The records
╔══
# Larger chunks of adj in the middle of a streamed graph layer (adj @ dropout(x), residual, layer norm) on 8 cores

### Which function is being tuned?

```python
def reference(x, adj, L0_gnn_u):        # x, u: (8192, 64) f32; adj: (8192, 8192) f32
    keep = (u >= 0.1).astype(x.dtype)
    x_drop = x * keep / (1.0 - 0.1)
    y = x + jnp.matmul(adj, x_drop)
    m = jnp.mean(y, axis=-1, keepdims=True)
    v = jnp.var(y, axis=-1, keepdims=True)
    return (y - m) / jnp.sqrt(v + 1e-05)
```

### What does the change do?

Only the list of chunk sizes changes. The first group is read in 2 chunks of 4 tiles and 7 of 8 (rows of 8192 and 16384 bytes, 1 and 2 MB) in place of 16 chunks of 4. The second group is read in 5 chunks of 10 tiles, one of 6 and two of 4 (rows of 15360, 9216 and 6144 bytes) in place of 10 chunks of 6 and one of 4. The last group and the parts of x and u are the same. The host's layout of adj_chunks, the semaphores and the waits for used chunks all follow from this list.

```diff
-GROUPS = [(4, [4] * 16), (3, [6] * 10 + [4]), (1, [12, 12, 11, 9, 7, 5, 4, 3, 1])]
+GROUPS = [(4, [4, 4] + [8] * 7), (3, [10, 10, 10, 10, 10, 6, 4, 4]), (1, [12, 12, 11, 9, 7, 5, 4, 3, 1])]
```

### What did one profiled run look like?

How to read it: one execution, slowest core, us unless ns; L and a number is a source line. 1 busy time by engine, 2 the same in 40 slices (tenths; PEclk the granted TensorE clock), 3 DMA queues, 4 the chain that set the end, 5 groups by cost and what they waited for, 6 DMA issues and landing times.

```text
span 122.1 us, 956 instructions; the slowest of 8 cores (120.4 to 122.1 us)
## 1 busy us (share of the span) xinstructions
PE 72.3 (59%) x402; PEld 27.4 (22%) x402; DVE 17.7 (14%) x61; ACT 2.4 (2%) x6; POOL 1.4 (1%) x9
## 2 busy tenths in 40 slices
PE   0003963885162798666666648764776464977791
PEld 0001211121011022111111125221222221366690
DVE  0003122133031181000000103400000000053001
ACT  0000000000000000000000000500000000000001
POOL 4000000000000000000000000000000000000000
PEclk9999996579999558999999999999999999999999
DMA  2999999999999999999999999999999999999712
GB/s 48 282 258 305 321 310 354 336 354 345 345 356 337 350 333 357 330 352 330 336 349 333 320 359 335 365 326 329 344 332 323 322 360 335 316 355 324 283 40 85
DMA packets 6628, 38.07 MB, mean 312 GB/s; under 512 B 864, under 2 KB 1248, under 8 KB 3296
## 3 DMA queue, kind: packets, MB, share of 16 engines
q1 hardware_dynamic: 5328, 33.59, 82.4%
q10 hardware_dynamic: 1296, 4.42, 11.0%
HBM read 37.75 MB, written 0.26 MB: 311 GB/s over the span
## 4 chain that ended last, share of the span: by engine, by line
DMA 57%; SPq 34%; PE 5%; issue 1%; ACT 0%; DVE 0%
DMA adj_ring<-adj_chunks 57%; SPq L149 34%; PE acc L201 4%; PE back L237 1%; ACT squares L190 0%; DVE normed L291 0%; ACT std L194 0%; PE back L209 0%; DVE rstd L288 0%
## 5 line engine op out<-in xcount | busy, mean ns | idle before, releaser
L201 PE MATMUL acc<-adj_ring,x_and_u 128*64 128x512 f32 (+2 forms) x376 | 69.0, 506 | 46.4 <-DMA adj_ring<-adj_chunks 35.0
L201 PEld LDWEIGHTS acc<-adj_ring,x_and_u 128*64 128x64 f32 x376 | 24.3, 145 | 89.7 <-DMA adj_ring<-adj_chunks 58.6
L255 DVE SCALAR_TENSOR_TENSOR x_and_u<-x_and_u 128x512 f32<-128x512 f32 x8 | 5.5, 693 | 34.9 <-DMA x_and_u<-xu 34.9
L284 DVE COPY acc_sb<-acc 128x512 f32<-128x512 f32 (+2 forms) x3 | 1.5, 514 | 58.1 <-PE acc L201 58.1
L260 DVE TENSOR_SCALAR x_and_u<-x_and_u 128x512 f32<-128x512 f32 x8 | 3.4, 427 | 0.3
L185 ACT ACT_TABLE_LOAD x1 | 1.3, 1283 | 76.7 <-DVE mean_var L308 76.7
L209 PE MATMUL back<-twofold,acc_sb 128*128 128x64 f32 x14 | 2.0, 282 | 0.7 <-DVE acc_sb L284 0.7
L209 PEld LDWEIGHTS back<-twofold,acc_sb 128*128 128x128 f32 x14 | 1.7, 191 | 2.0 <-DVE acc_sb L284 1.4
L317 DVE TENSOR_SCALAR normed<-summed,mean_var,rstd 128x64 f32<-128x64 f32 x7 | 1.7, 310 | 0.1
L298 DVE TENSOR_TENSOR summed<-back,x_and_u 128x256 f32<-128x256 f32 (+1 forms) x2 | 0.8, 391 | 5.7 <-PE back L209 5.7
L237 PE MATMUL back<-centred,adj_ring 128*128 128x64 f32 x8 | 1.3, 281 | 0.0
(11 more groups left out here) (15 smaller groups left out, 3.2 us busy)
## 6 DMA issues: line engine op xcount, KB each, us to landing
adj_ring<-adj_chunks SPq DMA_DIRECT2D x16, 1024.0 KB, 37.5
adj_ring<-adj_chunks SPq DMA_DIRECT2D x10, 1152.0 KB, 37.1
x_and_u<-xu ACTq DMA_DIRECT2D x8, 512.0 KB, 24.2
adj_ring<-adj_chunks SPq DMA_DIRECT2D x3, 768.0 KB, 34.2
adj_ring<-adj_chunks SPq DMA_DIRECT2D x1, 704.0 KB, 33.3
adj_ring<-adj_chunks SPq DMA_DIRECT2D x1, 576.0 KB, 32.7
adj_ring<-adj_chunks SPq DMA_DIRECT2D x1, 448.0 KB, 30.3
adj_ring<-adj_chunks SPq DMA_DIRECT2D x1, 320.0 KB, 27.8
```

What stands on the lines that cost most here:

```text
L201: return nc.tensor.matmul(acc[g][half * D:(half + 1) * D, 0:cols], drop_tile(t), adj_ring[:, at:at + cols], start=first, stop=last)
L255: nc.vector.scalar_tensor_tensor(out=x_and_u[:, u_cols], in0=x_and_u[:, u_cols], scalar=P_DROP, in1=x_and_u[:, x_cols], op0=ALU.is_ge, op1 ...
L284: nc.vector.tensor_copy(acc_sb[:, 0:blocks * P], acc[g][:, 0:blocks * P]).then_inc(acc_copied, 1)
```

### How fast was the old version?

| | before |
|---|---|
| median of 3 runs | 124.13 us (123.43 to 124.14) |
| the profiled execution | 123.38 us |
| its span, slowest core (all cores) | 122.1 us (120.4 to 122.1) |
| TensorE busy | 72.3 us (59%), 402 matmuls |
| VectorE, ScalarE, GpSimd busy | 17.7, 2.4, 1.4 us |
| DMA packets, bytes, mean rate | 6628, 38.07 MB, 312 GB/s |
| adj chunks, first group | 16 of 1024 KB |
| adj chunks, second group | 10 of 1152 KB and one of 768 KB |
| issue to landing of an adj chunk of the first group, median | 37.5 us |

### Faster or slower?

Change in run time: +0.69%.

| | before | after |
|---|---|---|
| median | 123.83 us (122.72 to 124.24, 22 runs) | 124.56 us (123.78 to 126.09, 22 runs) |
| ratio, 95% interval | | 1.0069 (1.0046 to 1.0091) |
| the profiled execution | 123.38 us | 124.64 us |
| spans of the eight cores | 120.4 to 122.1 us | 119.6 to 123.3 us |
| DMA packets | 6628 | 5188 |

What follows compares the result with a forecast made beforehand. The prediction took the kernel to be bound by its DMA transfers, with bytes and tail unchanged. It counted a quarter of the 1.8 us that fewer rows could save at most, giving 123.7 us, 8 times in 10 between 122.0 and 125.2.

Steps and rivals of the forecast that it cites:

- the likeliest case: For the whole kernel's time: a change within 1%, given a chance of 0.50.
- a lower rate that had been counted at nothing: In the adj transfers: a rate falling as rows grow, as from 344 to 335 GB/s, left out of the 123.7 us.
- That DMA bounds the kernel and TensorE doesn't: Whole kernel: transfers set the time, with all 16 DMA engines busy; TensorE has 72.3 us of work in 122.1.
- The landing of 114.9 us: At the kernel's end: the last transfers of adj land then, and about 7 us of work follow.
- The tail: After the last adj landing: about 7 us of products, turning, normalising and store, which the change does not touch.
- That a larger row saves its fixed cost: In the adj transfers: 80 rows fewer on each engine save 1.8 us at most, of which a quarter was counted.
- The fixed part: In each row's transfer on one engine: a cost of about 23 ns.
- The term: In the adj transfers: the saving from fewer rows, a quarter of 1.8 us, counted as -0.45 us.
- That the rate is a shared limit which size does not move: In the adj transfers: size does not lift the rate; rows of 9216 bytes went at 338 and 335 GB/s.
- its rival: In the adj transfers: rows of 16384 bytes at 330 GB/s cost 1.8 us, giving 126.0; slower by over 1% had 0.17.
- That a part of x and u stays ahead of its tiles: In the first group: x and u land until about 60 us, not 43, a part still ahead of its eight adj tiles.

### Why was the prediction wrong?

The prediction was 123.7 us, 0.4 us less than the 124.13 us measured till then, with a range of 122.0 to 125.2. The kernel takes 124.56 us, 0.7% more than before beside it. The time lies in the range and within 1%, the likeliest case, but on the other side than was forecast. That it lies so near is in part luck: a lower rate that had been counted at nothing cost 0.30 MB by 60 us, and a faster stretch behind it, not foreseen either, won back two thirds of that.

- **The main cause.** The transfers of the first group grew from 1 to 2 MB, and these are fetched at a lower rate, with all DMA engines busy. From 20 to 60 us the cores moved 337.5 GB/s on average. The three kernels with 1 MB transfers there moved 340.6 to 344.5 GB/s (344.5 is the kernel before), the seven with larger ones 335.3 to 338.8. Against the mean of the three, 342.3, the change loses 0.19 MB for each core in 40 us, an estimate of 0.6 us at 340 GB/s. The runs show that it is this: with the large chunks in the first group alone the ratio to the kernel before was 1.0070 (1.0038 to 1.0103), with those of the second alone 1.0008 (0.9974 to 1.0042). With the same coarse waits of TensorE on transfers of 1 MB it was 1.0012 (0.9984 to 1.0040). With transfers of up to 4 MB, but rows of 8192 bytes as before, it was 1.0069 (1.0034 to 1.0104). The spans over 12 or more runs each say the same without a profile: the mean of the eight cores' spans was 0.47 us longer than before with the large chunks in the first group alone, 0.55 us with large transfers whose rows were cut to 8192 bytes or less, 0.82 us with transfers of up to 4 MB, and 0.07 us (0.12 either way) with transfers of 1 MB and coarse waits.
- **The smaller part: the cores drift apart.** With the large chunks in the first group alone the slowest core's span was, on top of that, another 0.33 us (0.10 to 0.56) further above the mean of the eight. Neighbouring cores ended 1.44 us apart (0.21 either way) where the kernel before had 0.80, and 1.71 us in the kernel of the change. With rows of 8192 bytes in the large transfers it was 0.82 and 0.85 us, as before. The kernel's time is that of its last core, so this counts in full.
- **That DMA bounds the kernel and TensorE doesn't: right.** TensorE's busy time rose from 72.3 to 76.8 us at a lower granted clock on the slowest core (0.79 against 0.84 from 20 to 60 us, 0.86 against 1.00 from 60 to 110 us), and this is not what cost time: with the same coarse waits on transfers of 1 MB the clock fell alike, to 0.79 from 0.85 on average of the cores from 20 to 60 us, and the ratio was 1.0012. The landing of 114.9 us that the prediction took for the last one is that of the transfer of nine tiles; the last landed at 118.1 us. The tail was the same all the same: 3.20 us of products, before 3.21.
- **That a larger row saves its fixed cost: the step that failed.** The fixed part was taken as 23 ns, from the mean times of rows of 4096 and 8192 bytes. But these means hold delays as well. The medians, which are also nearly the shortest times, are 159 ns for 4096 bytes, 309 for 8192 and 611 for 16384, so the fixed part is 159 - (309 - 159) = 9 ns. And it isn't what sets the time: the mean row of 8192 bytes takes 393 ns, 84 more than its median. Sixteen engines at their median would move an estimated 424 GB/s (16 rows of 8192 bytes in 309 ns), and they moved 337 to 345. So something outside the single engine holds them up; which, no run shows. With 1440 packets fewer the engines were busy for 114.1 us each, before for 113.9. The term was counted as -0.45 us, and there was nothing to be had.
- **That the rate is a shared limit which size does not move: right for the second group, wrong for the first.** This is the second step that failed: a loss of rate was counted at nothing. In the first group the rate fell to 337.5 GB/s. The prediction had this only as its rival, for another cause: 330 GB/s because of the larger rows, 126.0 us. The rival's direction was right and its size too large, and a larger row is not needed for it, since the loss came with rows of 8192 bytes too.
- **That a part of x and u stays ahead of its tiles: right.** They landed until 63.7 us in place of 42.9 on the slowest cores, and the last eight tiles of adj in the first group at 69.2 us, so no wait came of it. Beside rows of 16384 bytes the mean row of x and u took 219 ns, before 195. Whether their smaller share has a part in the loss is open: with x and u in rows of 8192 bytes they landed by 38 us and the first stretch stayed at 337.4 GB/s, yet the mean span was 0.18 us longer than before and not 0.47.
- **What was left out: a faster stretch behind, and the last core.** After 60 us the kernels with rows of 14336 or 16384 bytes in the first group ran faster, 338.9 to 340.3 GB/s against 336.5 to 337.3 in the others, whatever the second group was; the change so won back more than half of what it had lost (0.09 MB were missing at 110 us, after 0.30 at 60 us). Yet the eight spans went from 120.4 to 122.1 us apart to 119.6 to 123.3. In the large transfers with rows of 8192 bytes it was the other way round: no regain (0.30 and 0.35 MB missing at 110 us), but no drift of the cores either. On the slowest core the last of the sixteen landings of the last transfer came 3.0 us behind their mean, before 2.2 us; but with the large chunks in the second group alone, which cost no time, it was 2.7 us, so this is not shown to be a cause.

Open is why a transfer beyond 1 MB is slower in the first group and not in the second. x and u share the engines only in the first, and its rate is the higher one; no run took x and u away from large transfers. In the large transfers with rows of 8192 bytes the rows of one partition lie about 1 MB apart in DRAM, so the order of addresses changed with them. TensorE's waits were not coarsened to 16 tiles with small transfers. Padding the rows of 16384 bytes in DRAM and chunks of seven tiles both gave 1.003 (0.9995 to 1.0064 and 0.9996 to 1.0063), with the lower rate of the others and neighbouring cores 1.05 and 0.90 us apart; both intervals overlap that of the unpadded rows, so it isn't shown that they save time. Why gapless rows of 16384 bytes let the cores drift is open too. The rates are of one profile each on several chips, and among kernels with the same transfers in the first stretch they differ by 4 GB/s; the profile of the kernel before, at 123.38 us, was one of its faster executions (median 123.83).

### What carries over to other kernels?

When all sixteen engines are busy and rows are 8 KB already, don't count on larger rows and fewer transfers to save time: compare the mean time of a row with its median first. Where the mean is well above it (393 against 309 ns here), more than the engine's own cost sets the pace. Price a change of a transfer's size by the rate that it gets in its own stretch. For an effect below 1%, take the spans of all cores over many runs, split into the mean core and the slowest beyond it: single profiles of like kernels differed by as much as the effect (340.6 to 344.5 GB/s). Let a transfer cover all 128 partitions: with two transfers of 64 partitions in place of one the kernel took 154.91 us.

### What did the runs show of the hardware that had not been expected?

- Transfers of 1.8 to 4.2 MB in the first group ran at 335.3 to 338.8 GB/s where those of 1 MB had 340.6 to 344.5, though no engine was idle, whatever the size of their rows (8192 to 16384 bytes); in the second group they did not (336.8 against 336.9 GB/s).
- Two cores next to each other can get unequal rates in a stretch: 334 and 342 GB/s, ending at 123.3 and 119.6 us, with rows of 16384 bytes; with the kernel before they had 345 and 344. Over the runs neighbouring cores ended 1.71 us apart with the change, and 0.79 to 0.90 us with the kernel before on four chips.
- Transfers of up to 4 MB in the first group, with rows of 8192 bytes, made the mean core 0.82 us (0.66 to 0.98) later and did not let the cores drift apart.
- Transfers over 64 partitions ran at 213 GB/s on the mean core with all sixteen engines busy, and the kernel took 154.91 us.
╚══
Activity
Extract exactly and only the lines above from the line containing "6628 | 5188 |" through the line containing "- a lower rate", both end lines included.

Task response
| DMA packets | 6628 | 5188 |

What follows compares the result with a forecast made beforehand. The prediction took the kernel to be bound by its DMA transfers, with bytes and tail unchanged. It counted a quarter of the 1.8 us that fewer rows could save at most, giving 123.7 us, 8 times in 10 between 122.0 and 125.2.

Steps and rivals of the forecast that it cites:

- the likeliest case: For the whole kernel's time: a change within 1%, given a chance of 0.50.
- a lower rate that had been counted at nothing: In the adj transfers: a rate falling as rows grow, as from 344 to 335 GB/s, left out of the 123.7 us.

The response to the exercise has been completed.